I was maybe not clear about it, by non-US source I was talking about historical studies and works not done by US Americans. So, no need to tell me that the US did not exist in the 17th century. Studying "whiteness" is a very US American thing, and the easiest way to prevent such bias is to look at work from elsewhere. But let's take that Michigan/North Carolinian anthropologisat for a second. What you describe there is purely external, concerning colonies, not the homeland.

From what you describe it does not appear, that even in Italy, people were classifying people as white and non-white amont the domestic, non-immigrant population. Not in the 17th century. Now, in the 19th century of course you have the rise of modern racism but even in those works you quote it sounds like they were not separating local non-immigrant population of Italian speaking regions into populated by white and non-white.

[-] CyberEgg@discuss.tchncs.de 1 points 7 hours ago

I mentioned several sources, two of them primary. Take the US anthropologist as an extra.
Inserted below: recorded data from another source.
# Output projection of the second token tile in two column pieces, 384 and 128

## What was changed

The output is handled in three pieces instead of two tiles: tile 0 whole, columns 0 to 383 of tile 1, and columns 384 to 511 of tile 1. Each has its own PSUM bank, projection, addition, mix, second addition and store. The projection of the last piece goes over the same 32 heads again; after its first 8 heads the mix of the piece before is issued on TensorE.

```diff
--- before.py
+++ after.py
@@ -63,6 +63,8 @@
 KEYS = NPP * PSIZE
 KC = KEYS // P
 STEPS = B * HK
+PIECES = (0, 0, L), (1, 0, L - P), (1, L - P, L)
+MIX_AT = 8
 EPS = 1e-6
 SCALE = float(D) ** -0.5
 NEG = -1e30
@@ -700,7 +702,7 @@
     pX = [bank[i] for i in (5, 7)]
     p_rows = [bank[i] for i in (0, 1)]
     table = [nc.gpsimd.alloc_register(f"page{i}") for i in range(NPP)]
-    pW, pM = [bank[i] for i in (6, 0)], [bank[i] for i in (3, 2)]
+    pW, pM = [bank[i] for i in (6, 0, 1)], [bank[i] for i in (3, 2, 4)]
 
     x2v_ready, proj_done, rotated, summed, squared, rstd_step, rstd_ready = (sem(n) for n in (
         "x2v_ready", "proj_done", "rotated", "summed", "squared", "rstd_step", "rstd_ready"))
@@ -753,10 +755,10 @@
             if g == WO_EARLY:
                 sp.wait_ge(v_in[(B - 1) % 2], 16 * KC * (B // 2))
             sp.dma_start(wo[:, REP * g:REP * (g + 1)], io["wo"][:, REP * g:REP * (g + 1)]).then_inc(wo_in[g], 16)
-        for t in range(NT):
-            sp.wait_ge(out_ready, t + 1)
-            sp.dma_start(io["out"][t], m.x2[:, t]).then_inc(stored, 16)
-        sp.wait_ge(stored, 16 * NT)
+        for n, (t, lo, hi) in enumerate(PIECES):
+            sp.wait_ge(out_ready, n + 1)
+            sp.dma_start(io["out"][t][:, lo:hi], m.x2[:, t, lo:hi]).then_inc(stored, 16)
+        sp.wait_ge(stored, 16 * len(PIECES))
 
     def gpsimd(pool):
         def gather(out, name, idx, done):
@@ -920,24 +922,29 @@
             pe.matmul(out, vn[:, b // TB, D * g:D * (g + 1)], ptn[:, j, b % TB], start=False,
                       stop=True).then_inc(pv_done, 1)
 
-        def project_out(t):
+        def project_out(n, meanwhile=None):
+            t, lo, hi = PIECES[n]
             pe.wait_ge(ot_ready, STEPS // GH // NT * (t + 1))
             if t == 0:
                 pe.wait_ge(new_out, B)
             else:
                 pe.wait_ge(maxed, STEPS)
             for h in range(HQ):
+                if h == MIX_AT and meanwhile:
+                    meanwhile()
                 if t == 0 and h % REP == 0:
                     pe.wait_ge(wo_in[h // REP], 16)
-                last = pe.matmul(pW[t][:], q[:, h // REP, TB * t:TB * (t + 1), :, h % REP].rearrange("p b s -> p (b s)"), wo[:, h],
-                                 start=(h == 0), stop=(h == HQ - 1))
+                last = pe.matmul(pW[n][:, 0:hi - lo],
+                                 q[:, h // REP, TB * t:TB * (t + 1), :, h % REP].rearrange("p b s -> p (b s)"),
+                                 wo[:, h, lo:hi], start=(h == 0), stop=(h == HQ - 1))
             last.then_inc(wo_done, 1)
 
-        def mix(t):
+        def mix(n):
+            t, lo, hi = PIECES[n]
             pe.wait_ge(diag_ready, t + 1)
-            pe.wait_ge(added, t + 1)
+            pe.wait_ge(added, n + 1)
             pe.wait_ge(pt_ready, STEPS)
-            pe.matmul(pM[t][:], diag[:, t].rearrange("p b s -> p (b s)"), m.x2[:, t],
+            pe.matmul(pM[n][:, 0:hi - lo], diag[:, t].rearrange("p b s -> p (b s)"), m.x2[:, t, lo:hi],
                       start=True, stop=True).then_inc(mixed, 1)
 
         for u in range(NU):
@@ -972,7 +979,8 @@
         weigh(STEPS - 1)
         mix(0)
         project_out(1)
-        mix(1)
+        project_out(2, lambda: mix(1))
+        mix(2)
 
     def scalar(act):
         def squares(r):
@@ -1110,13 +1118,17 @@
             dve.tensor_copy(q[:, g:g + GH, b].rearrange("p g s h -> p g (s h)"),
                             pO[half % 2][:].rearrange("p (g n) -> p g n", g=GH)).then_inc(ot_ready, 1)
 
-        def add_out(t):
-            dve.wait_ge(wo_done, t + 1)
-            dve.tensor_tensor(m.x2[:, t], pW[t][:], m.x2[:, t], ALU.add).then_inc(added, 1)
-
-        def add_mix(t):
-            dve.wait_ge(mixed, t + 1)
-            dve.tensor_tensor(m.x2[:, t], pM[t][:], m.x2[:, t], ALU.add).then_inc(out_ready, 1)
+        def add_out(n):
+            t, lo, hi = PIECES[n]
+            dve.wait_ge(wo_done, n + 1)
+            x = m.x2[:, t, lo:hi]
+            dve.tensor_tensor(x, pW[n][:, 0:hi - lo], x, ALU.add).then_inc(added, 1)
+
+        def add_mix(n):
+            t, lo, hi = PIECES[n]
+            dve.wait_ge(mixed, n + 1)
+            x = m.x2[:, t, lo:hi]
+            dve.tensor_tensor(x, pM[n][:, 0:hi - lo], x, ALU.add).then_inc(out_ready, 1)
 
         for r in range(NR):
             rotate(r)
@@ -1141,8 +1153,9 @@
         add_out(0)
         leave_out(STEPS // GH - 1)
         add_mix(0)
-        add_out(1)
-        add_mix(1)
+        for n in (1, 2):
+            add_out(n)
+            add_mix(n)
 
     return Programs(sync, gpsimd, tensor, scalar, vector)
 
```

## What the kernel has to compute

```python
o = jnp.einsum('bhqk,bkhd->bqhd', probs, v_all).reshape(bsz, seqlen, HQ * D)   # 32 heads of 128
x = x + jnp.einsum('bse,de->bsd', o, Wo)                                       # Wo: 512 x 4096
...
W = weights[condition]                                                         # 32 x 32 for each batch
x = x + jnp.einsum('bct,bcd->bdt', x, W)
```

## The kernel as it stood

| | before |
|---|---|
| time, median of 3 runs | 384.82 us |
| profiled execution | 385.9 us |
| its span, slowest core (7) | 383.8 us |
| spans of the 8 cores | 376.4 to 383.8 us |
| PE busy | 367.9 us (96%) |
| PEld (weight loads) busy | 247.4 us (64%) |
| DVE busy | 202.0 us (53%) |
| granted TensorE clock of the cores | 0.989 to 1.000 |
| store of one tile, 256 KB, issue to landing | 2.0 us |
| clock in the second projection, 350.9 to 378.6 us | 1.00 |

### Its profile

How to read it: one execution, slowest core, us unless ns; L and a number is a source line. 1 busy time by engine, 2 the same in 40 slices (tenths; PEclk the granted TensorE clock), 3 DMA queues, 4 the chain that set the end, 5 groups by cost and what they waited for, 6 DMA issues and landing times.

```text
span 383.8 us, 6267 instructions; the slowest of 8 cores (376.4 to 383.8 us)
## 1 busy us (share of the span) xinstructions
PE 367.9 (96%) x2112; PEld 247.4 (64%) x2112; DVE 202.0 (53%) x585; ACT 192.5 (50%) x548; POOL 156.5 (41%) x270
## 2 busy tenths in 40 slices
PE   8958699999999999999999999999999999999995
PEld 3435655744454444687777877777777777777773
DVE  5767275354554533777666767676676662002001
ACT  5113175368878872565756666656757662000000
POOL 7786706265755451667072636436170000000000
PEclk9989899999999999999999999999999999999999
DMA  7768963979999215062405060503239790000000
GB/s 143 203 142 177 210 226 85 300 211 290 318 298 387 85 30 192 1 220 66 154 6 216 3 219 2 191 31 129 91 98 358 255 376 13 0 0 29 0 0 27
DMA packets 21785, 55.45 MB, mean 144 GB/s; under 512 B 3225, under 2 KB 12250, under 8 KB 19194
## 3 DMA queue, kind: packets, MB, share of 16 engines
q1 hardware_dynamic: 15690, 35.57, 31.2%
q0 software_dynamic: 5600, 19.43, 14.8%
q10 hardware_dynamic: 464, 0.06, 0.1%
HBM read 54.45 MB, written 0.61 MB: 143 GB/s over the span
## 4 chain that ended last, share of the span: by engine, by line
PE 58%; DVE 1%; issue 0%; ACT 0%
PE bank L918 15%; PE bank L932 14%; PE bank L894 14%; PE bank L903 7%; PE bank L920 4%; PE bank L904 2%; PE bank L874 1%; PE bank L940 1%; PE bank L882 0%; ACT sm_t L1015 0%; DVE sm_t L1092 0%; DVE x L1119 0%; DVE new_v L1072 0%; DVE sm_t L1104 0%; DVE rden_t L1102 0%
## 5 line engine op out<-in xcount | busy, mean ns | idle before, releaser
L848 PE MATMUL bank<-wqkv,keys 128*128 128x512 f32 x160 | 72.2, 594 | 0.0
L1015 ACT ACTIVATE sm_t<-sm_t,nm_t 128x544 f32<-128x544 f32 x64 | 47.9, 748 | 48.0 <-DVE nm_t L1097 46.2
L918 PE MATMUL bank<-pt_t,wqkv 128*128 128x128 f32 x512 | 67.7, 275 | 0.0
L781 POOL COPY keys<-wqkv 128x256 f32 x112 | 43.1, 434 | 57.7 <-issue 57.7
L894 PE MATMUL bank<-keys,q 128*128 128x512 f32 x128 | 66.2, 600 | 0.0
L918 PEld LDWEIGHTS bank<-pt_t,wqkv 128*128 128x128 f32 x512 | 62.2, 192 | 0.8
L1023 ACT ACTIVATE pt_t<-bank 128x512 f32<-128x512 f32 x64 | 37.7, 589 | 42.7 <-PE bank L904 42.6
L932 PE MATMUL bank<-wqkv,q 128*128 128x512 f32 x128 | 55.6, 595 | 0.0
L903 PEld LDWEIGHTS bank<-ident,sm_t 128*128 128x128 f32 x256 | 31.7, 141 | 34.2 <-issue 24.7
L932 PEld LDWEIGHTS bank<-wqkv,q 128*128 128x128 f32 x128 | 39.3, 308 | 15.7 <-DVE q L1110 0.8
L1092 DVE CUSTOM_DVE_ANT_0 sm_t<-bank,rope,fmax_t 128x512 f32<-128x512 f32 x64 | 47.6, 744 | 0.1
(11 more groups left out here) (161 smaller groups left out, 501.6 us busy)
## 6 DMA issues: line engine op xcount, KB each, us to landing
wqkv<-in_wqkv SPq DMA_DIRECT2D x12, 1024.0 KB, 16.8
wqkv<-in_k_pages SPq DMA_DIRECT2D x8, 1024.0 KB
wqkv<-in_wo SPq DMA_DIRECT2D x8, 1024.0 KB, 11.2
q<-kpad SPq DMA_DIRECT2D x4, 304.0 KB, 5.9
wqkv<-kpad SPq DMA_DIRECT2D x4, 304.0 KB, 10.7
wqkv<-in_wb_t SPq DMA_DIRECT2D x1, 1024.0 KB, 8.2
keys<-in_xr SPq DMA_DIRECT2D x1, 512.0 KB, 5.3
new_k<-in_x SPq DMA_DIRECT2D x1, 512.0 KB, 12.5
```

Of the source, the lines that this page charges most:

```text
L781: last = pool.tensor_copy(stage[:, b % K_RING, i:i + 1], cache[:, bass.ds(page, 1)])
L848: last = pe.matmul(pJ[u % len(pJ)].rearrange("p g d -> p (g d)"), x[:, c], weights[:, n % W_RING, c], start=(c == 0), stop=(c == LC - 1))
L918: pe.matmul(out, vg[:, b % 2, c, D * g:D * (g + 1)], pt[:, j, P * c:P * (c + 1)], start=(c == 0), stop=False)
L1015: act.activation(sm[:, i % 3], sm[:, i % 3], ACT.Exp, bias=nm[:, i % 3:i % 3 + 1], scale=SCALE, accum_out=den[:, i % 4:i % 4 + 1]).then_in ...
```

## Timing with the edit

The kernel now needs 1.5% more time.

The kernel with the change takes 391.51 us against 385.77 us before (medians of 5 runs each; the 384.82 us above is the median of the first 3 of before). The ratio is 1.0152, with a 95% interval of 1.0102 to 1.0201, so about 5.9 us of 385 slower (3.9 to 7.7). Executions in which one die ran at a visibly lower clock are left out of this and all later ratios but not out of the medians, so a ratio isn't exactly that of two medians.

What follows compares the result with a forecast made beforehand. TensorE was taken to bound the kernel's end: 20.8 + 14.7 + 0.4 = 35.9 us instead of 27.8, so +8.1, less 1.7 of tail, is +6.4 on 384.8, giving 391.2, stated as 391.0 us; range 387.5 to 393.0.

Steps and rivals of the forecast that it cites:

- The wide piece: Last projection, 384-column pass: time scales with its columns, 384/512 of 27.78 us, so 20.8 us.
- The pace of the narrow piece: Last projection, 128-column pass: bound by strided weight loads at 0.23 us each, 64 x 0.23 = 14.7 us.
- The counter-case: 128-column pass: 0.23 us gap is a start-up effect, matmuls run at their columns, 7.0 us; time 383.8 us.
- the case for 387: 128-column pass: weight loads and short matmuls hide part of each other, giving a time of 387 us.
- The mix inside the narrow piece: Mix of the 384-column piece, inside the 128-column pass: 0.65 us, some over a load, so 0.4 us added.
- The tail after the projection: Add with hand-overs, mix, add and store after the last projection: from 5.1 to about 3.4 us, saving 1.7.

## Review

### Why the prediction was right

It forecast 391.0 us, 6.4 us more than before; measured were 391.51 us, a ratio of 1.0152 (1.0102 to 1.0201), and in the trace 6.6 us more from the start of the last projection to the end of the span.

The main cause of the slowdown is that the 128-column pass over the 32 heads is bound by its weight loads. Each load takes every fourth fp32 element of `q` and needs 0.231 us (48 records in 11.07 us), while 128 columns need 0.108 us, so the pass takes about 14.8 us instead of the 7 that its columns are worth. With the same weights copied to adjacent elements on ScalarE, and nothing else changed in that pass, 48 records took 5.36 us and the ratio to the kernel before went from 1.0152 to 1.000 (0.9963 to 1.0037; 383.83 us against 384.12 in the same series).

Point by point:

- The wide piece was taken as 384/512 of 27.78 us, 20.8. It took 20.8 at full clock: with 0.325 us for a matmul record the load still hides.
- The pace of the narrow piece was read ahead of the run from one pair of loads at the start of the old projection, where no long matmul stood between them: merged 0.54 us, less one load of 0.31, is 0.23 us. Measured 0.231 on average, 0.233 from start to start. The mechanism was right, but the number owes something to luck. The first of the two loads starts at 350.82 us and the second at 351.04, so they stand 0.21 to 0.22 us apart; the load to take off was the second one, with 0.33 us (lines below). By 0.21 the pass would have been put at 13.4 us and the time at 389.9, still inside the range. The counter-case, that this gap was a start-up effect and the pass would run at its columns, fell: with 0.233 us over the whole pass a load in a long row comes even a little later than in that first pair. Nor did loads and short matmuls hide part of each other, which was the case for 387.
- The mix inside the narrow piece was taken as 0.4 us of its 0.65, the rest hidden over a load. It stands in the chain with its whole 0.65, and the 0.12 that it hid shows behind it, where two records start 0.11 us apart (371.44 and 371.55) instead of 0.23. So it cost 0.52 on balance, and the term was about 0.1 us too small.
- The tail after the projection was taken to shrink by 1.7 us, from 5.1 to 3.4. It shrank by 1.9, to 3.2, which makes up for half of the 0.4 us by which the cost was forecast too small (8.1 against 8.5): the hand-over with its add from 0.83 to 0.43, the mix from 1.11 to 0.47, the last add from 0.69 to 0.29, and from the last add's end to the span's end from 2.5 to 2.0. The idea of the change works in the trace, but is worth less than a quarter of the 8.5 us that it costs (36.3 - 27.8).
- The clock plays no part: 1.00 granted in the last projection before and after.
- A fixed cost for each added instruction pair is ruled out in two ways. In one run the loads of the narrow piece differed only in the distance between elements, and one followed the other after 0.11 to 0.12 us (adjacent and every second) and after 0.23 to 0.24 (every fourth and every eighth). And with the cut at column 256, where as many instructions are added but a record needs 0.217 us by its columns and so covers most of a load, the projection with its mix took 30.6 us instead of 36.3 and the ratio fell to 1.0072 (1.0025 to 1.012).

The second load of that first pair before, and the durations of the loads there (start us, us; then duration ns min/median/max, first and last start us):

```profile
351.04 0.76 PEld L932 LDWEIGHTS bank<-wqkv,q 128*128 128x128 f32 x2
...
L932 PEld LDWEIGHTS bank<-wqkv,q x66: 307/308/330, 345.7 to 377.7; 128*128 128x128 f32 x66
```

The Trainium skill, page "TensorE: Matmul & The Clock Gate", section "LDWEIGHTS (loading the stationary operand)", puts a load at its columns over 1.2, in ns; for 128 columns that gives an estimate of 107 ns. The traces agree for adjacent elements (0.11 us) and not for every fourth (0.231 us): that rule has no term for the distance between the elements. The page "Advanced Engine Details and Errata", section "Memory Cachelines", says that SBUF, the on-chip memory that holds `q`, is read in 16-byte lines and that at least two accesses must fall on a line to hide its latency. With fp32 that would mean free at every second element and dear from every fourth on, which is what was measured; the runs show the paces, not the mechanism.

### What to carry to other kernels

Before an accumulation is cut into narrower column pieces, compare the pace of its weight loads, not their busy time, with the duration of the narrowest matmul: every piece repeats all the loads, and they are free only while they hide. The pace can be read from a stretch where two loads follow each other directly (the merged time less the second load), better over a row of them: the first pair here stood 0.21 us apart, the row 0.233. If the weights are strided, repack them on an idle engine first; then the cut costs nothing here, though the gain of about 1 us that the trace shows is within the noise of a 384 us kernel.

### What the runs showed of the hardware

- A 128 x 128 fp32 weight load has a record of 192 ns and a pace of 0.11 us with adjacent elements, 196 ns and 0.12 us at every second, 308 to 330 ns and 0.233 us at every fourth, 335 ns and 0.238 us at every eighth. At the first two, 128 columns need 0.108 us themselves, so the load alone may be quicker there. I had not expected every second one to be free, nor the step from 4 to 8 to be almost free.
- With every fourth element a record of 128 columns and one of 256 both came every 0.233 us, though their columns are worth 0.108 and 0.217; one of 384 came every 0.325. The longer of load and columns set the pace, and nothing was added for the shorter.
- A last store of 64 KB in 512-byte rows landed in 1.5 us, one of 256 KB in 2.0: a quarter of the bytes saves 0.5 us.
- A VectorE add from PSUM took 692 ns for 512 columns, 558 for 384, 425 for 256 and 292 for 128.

[-] Jiral@lemmy.org 1 points 6 hours ago* (last edited 6 hours ago)

And none of them are differentiating the local non-immigrant population into white and black groups, are they?

[-] CyberEgg@discuss.tchncs.de 1 points 6 hours ago

Yes, they do as far as I read about them. Btw, I am not your damn personal search engine, nor your AI summariser. If you are interested in this, research it.